Question

In vacuum, in order to travel a distance $d$, the light may take time $t$ and in a medium to travel distances $5d$, it takes time $T$. Calculate the critical angle of the medium?
$\begin{align}
  & A.{{\sin }^{-1}}\left( \dfrac{5T}{t} \right) \\
 & B.{{\sin }^{-1}}\left( \dfrac{5t}{3T} \right) \\
 & C.{{\sin }^{-1}}\left( \dfrac{5t}{T} \right) \\
 & D.{{\sin }^{-1}}\left( \dfrac{3t}{5T} \right) \\
\end{align}$

Answer 1

Hint: The critical angle of a system has been calculated by taking the inverse of the sine of the reciprocal of the refractive index of the material. Refractive index can be found by taking the ratio of the velocity of the light in vacuum to the velocity of the light in the medium. Velocity can be found by taking the ratio of the distance travelled to the time taken. This all will help you in answering this question.
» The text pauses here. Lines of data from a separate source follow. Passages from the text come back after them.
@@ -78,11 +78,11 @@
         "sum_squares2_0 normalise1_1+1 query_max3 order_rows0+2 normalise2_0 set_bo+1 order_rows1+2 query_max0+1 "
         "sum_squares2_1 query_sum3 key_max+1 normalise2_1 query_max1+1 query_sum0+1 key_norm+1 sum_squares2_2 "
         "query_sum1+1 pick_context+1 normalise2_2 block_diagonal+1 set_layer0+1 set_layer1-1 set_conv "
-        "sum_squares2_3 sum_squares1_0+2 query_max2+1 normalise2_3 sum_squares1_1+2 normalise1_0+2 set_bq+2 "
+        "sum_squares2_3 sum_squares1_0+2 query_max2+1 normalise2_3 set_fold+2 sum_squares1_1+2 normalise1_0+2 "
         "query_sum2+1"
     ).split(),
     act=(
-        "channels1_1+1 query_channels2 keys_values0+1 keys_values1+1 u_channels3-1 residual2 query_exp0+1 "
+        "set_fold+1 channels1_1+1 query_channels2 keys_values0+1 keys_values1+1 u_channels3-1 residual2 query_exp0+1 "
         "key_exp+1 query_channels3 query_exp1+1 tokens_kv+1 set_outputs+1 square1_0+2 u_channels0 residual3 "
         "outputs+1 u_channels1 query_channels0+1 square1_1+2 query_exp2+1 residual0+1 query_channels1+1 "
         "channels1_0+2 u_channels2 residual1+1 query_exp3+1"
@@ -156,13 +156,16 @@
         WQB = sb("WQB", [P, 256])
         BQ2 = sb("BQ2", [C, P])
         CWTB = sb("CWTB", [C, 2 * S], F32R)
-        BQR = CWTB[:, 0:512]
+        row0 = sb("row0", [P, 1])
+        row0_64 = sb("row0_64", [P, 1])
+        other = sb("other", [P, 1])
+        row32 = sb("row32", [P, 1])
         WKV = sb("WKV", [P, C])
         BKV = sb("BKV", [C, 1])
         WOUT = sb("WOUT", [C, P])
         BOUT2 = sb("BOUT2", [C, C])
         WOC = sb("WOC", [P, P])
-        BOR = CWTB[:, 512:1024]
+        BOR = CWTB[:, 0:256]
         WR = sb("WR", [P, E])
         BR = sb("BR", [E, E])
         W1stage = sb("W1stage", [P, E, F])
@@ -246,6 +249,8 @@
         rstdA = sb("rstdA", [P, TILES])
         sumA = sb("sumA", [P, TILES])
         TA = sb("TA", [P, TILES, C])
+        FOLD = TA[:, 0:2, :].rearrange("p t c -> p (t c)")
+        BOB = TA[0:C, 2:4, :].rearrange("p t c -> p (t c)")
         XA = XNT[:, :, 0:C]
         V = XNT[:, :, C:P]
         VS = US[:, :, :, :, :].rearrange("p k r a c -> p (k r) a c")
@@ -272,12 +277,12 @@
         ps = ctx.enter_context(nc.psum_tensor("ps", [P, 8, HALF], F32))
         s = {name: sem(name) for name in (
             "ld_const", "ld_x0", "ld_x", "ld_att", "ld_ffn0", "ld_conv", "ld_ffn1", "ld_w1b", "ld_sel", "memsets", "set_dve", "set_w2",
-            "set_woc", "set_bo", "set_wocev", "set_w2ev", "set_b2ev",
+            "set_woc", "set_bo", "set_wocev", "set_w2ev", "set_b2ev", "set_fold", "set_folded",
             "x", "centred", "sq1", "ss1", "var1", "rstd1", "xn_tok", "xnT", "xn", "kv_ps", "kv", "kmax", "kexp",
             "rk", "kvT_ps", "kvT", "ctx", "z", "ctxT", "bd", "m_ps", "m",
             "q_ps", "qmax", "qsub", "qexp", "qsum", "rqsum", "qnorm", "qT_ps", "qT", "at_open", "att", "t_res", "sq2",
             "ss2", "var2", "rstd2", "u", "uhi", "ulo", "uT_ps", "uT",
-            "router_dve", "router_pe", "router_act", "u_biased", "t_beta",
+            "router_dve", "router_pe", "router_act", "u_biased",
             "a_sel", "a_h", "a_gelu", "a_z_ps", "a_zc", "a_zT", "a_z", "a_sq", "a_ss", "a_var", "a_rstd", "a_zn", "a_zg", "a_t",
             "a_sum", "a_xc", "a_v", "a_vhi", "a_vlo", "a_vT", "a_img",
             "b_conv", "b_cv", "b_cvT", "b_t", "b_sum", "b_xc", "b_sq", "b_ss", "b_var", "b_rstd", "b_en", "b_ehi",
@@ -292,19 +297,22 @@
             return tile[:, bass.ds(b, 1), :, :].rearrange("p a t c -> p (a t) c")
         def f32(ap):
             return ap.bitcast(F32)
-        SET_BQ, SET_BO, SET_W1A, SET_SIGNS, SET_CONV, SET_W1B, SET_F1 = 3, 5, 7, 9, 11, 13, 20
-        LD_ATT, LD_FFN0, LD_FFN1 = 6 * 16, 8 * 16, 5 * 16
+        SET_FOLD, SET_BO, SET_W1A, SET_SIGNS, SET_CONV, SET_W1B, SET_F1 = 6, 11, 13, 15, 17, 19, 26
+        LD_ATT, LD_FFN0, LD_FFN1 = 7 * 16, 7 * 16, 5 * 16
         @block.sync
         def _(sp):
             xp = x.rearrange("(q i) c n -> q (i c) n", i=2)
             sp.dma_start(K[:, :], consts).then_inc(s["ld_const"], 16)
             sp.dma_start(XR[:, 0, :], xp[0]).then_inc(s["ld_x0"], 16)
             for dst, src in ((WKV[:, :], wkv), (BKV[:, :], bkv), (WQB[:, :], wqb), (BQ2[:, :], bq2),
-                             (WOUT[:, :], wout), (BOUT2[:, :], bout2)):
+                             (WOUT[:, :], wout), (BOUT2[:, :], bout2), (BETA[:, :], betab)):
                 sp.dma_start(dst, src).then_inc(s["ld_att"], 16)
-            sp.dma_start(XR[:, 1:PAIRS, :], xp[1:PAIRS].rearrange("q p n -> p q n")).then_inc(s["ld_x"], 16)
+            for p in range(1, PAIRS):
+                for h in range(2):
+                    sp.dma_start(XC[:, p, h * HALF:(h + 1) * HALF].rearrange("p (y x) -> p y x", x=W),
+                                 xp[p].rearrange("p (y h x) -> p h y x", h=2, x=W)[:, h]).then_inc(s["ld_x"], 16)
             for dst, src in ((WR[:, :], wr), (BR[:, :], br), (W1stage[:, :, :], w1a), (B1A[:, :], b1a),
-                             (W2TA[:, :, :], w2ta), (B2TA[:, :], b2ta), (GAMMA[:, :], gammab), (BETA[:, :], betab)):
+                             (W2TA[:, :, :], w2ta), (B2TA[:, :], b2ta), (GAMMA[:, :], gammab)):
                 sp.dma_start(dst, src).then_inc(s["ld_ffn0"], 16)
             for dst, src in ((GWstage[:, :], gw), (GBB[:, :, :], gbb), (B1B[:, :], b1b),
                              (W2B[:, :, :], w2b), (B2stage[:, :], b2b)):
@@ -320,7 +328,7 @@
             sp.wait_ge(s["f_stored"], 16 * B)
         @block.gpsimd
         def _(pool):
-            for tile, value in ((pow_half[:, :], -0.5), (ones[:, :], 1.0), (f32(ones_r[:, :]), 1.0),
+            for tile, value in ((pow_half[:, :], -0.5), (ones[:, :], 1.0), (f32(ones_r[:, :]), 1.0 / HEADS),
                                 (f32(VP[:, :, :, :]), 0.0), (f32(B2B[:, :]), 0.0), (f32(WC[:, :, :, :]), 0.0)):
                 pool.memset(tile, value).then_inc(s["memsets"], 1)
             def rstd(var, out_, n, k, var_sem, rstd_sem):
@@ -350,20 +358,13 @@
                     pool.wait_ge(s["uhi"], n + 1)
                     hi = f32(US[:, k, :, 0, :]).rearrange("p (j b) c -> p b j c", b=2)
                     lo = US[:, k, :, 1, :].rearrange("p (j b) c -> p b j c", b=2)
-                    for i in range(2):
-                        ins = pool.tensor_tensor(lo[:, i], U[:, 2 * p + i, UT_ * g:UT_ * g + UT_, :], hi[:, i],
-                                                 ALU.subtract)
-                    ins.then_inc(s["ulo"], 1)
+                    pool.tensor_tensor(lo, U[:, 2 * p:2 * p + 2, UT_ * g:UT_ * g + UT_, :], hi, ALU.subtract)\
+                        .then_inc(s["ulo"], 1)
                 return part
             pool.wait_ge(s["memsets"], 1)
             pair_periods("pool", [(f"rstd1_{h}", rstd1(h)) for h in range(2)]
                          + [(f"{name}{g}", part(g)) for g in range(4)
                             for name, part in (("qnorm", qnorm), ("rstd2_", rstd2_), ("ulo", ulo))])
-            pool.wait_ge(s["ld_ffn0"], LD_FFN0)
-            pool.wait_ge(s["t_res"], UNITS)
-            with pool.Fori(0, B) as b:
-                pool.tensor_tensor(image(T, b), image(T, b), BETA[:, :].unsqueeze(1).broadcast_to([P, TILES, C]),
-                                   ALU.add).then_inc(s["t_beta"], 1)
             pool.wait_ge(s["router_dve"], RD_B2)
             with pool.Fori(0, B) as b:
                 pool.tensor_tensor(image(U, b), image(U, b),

Complete step by step answer:
The critical angle can be found by the use of equation given as,
$\theta ={{\sin }^{-1}}\left( \dfrac{1}{\mu } \right)$
Where $\mu $ be the refractive index of the material with respect to vacuum.
The refractive index can be found by taking the ratio of the velocity of light in vacuum to the velocity of the light in a specific medium. This can be expressed in an equation as,
$\mu =\dfrac{C}{V}$
Where $C$ be the velocity of light in vacuum and $V$ be the velocity of light in a medium.
Velocity can be found by taking the ratio of the distance travelled to the time taken.
Distance travelled in vacuum is given as $d$ and the time taken is $t$. The distance travelled in the medium is $5d$ and the time taken for this is given as $T$. That is,
$\begin{align}
  & C=\dfrac{d}{t} \\
 & V=\dfrac{5d}{T} \\
\end{align}$
Substituting this value in the equation will give,
\[\mu =\dfrac{\dfrac{d}{t}}{\dfrac{5d}{T}}=\dfrac{T}{5t}\]
Substituting this value in the equation of critical angle will give,
\[\theta ={{\sin }^{-1}}\left( \dfrac{5t}{T} \right)\]
This has been given as option C.

Note:
The critical angle is defined as the specific angle of incidence where the ray of refraction is perpendicular to the normal. For this the light should travel from a denser medium to a rarer medium. The angle above the critical angle will cause the total internal reflection.